#### [Instructions for the task]
Using the records below, repeat exactly the lines from the one holding "1. The diff, hunk by hunk." through the one holding "- Late loads", both ends included, and no others.

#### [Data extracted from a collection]
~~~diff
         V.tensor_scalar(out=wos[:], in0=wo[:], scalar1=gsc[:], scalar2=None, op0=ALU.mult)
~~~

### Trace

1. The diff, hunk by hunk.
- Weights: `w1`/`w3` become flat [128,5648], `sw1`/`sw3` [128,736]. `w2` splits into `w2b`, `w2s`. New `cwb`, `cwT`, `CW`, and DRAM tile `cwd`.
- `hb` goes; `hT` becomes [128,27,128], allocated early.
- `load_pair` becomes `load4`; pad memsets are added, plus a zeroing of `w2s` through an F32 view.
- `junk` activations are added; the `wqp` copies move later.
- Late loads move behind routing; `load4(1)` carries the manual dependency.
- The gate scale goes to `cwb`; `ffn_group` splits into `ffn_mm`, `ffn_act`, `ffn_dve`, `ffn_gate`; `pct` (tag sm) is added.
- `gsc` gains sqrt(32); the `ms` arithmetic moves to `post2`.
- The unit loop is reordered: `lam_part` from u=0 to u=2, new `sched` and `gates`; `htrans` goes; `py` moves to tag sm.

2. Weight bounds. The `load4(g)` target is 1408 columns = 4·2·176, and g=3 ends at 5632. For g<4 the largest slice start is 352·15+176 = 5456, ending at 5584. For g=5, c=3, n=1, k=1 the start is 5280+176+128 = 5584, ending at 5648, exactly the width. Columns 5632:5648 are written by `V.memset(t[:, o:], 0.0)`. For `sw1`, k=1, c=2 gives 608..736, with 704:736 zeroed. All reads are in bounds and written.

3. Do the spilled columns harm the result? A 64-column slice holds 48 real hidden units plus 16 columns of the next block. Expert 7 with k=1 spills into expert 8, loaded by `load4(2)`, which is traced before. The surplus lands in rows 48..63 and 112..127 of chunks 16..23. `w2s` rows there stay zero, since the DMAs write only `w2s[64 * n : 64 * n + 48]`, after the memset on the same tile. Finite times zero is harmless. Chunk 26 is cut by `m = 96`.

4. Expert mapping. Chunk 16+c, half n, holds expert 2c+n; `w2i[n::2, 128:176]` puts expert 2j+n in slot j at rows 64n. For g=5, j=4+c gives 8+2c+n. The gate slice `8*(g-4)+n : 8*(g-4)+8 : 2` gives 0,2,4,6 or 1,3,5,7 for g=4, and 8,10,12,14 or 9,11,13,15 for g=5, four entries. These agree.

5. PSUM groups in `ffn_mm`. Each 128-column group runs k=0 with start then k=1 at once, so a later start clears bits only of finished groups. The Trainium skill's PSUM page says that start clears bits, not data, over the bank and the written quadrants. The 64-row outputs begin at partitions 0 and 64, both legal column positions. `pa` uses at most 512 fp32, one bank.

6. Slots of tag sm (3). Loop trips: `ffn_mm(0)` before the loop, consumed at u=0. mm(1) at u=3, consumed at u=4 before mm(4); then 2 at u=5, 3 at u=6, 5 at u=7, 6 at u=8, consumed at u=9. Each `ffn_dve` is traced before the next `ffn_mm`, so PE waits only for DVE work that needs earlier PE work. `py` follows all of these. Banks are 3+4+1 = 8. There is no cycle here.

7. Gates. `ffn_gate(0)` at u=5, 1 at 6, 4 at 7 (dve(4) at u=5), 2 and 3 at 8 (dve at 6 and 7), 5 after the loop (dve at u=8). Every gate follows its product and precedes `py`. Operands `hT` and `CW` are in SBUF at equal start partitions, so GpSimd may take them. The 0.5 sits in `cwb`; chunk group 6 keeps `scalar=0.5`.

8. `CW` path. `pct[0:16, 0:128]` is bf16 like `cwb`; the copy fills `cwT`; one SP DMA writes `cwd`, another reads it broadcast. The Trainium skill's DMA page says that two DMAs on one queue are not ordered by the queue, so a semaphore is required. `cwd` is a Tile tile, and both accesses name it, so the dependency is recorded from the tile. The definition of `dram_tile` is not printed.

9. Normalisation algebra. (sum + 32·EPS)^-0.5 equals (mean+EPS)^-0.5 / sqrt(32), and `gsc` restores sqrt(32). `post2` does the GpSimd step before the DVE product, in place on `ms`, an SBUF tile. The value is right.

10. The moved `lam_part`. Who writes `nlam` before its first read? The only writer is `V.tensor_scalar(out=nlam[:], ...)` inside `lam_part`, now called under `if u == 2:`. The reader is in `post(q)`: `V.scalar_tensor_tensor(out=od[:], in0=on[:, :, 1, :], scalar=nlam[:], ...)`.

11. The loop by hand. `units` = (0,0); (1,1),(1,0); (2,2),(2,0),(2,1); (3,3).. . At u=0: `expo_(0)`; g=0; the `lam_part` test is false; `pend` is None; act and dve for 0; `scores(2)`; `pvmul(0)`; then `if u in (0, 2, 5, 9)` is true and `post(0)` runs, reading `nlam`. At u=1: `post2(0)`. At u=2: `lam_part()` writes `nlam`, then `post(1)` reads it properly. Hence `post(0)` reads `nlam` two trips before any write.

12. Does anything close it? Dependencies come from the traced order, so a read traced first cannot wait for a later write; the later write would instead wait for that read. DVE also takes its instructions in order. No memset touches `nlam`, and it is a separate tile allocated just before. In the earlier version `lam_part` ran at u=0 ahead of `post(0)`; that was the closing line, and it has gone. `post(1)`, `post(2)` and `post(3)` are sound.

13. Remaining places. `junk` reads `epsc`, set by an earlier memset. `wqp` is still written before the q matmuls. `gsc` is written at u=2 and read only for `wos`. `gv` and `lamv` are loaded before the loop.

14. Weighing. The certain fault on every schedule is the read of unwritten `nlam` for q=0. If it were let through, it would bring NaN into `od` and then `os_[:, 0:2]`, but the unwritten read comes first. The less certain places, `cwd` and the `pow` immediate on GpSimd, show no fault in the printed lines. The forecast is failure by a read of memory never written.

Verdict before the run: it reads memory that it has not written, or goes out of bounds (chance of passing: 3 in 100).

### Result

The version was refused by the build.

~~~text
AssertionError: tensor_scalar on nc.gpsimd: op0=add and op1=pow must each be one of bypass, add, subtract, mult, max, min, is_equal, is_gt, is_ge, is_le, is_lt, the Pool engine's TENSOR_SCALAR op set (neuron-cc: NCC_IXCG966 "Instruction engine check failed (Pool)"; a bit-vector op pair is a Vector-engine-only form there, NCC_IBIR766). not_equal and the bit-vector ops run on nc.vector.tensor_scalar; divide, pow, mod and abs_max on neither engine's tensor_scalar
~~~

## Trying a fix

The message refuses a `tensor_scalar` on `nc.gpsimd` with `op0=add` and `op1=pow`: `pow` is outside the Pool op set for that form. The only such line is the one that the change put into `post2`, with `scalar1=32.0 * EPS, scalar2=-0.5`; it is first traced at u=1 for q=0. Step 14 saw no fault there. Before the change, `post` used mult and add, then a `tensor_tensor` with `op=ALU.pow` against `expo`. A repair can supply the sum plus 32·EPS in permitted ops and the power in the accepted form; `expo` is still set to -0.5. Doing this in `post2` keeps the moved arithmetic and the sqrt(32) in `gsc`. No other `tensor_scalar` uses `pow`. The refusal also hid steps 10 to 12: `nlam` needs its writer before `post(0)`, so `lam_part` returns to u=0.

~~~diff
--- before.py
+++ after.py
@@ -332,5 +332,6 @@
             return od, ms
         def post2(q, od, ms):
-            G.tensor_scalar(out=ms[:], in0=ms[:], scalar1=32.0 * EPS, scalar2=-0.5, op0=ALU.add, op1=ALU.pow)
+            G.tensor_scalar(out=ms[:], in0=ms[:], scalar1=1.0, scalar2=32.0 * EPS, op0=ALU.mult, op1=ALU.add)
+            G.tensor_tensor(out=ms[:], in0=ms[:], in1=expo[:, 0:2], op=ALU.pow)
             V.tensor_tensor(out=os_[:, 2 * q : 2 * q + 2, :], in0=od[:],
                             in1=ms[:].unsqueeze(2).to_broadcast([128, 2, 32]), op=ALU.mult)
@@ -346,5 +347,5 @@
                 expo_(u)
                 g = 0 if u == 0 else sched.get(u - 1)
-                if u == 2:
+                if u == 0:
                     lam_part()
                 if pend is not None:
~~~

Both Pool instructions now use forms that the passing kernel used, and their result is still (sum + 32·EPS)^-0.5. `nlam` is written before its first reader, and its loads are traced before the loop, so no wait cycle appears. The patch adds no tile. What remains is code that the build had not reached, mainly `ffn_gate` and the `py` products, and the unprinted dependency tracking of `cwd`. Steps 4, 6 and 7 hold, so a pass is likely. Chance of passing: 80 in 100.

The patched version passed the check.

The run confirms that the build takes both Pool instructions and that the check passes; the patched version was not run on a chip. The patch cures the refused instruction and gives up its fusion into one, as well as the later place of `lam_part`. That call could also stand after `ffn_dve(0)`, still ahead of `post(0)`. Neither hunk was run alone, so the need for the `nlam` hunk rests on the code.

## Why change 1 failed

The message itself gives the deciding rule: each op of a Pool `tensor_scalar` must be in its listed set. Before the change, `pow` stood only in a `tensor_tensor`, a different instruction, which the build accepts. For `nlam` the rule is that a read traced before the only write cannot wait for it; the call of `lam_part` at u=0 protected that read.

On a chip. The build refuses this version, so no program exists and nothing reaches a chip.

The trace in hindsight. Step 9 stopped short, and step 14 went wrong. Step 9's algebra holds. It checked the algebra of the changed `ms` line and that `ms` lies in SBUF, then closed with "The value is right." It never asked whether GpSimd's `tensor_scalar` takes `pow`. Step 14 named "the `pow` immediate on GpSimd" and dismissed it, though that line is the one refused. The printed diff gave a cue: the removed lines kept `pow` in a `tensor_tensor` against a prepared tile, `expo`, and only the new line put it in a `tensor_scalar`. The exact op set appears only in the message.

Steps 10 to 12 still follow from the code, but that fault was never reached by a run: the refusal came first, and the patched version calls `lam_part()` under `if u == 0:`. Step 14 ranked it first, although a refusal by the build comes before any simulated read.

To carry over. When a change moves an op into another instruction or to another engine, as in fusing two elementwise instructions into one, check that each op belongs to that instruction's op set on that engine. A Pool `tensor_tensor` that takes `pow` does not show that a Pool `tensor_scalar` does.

#### [Output for this exercise]
1. The diff, hunk by hunk.
- Weights: `w1`/`w3` become flat [128,5648], `sw1`/`sw3` [128,736]. `w2` splits into `w2b`, `w2s`. New `cwb`, `cwT`, `CW`, and DRAM tile `cwd`.
- `hb` goes; `hT` becomes [128,27,128], allocated early.
- `load_pair` becomes `load4`; pad memsets are added, plus a zeroing of `w2s` through an F32 view.
- `junk` activations are added; the `wqp` copies move later.
- Late loads move behind routing; `load4(1)` carries the manual dependency.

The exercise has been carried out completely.